|Stocker (ctr), Matthew|
|YAKIREVICH, ALEXANDER - Ben Gurion University Of Negev|
|GUBER, ANDREY - Michigan State University|
|MARTINEZ, GONZALO - Universidad De Cordoba|
|BLAUSTEIN, RYANN - University Of Florida|
|WHELAN, GENE - Us Environmental Protection Agency (EPA)|
|Goodrich, David - Dave|
Submitted to: Water, Air, and Soil Pollution
Publication Type: Peer Reviewed Journal
Publication Acceptance Date: 4/18/2018
Publication Date: 5/24/2018
Citation: Stocker, M.D., Yakirevich, A., Guber, A., Martinez, G., Blaustein, R., Whelan, G., Shelton, D.R., Pachepsky, Y.A., Goodrich, D.C. 2018. Functional evaluation of three manure-borne indicator bacteria release models with multiyear field experiment data. Water, Air, and Soil Pollution. 229:181. https://doi.org/10.1007/s11270-018-3807-0.
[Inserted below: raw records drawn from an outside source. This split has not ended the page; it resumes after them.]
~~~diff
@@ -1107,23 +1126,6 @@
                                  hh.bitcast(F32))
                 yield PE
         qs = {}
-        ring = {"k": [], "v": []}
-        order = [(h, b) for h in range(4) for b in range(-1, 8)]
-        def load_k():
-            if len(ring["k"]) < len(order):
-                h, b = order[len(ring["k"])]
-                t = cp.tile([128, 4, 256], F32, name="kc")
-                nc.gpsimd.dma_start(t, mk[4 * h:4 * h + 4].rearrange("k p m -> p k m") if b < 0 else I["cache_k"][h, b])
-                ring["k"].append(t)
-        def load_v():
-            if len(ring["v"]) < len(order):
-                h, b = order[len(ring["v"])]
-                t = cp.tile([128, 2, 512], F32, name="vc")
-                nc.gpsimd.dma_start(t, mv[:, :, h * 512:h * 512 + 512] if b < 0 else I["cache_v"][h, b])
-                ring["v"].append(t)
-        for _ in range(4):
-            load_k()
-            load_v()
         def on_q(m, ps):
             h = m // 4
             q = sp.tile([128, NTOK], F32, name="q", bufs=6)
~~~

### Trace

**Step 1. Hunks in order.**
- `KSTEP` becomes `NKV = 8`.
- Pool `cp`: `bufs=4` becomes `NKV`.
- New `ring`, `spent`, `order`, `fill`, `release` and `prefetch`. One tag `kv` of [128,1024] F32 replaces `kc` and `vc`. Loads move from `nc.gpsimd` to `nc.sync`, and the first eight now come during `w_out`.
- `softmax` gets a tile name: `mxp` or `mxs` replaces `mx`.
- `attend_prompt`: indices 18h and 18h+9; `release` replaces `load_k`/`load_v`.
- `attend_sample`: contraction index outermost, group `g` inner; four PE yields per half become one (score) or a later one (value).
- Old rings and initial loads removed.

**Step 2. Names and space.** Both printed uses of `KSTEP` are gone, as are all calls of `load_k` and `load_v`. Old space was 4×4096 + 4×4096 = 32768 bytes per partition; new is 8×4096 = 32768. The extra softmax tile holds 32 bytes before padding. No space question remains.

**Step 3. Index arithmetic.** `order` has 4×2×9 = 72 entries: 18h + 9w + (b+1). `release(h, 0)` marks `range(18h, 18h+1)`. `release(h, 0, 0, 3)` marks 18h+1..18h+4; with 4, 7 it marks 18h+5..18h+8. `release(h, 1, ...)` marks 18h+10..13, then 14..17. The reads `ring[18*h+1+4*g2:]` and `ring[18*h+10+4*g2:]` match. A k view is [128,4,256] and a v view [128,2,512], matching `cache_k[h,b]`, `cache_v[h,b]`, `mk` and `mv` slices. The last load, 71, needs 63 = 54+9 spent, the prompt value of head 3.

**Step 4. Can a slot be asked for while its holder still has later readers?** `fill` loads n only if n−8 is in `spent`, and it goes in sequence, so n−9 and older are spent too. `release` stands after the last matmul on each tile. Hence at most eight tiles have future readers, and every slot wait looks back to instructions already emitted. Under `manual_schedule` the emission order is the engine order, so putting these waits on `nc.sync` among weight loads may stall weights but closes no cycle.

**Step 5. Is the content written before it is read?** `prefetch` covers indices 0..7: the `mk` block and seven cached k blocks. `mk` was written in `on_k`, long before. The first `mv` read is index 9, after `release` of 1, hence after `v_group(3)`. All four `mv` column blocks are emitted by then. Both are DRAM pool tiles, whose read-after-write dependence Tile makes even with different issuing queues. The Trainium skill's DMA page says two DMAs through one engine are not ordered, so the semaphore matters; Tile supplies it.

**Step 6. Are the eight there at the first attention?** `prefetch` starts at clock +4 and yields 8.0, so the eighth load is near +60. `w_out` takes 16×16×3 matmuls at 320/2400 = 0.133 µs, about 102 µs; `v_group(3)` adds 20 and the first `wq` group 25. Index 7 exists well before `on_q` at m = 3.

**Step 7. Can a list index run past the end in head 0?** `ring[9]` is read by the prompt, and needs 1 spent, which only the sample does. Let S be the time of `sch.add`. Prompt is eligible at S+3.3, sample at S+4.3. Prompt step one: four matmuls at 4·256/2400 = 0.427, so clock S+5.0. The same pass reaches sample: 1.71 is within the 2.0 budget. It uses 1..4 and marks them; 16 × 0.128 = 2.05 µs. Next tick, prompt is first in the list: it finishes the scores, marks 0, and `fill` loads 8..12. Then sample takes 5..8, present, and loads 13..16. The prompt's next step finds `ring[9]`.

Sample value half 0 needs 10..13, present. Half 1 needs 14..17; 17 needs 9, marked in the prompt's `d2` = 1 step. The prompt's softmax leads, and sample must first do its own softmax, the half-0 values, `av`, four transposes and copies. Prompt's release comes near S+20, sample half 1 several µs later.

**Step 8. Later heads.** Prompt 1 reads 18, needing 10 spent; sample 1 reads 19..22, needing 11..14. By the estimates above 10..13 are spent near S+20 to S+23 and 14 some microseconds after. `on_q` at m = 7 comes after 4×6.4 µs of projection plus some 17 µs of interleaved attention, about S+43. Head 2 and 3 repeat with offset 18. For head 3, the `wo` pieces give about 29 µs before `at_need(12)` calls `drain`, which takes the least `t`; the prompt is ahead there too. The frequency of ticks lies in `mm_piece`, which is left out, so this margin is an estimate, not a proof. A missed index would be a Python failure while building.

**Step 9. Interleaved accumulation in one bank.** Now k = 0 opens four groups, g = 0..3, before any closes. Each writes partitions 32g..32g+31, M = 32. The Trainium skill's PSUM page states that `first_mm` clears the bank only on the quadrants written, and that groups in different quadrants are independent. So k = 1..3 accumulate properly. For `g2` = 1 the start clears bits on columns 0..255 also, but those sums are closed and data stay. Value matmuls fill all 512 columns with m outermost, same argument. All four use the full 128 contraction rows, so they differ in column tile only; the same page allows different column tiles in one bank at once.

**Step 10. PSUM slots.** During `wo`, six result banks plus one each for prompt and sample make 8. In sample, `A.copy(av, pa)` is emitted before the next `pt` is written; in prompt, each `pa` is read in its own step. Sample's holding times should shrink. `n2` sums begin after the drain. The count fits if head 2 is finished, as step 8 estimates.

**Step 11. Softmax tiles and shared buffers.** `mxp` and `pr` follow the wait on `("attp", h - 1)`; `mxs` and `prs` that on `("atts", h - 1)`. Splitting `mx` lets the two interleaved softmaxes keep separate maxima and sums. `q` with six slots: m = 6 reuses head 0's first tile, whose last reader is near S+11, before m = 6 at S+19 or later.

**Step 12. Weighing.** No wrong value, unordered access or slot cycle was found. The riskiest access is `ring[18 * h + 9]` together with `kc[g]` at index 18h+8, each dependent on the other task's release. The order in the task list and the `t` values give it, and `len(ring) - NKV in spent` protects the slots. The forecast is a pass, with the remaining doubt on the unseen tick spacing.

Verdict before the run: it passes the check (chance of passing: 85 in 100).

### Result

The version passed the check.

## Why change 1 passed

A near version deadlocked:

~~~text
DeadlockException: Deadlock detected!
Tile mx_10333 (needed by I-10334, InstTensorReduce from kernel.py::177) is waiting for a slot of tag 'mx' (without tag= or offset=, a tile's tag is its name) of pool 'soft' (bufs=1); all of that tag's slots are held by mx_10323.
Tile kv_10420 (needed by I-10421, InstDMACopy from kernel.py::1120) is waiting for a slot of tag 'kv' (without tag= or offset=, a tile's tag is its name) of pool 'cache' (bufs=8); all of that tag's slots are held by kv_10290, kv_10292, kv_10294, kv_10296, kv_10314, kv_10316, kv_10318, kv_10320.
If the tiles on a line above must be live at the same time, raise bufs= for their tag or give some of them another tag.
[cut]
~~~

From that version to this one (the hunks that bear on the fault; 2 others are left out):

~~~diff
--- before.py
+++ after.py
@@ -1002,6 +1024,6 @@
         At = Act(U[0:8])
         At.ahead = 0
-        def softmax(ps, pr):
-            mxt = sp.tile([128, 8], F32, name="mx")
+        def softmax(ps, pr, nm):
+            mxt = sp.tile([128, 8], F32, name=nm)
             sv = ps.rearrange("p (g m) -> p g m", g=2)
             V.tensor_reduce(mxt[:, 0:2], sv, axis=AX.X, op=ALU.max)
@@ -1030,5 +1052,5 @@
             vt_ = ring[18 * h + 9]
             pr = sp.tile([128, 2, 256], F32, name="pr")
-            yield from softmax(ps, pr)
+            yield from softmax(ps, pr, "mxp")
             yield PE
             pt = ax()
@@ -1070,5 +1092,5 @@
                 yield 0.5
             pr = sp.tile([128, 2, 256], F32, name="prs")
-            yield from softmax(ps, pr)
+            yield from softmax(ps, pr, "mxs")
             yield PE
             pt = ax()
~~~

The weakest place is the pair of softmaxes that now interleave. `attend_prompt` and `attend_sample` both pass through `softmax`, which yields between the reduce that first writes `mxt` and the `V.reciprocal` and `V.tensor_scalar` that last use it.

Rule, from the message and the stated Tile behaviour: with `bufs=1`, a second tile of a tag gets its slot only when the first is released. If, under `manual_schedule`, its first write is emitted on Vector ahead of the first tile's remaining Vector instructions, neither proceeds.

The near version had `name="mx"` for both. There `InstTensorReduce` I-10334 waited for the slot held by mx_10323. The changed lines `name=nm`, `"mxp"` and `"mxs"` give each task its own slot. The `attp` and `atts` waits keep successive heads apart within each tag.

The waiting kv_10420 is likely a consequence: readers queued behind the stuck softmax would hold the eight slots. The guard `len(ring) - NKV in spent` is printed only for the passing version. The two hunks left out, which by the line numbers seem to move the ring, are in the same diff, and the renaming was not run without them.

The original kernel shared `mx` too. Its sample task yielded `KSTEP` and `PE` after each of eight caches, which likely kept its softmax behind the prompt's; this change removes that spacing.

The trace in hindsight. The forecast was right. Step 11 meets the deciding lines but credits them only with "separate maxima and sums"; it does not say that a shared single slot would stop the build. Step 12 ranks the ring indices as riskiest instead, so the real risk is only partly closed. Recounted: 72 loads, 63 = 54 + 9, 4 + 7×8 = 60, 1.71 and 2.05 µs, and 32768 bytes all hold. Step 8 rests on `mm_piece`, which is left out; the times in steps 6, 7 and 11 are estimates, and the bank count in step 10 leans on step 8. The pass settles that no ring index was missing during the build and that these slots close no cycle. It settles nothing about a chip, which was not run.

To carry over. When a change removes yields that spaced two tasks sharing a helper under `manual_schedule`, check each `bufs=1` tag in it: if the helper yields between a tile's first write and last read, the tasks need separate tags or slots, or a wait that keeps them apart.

Interpretive Summary: Transport of manure-borne microorganisms from manured fields and pastures to freshwater sources has to be assessed in order to assess the risks of microbial contamination of irrigation and recreation water sources. The assessment can be done with the existing USDA-ARS overland flow and transport computer model KINEROS2/STWIR. The KINEROS2/STWIR allows for the inclusion of a module to simulate gradual release of manure-borne microbes under rainfall and irrigation. Several modules have been proposed to simulate such release, however their performance at the field scale is currently unknown. We evaluated three of the most popular release modules based on their performance using KINEROS2/STWIR. Experimental data were collected for six consecutive years during simulated rainfall after bovine manure spreading at the USDA-ARS OPE3 field site in Beltsville MD. We found that the Bradford-Schijven and Vadas-Kleinman-Sharpley release models had definite advantages over the exponential release model. Results of this work can be beneficial for environmental microbial safety modeling and risk assessment in that they provide guidance on the selection of release modules for field-scale manure-borne microorganism transport simulations.
Technical Abstract: Modeling the fate and transport of Escherichia coli is of substantial interest because of how this organism serves as an indicator of fecal contamination in microbial water quality assessment. The efficacy of models used to assess the export of E. coli from agricultural fields is dependent, in part, on submodels they utilize to simulate E. coli release from land-applied manure. Although several release submodels have been proposed, they have only been evaluated and compared to data from laboratory or small plot E. coli release experiments. Our objective was to evaluate and compare performances of three manure-borne bacteria release submodels at field scale: exponential release (EM), two-parametric Bradford and Schijven (B-S), and two-parametric Vadas-Kleinman-Sharpley (VKS); each was independently incorporated and tested as a submodel within the export model,KINEROS2/STWIR, using E. coli. Dairy manure was uniformly applied via surface broadcasting once a year for six consecutive years on the OPE3 field site at the Beltsville Agricultural Research Center. Two irrigation events followed each application: the first immediately followed the initial application and the second occurred one week later. Manure and soil samples were collected pre- and post-irrigation, respectively, and manure, soil, and edge-of-field runoff samples were analyzed for E. coli. Model performance was evaluated with the Akaike criterion, R2 and RMSE values. The exported percentage of manure-borne E. coli varied from0.1% to 10% in most cases, generally reflecting the lag time between initiation of irrigation and edge-of-field runoff due to infiltration, interflow, and surface storage. The export model performed better when using the VKS submodel which was preferred in 55% of cases. The B-S and EM submodels were preferred in 27 % and 18 % of cases, respectively. Results from this work show that each submodel was suitable in simulating E. coli removal; however two-parametric submodels were ultimately preferred over the single parameter submodel.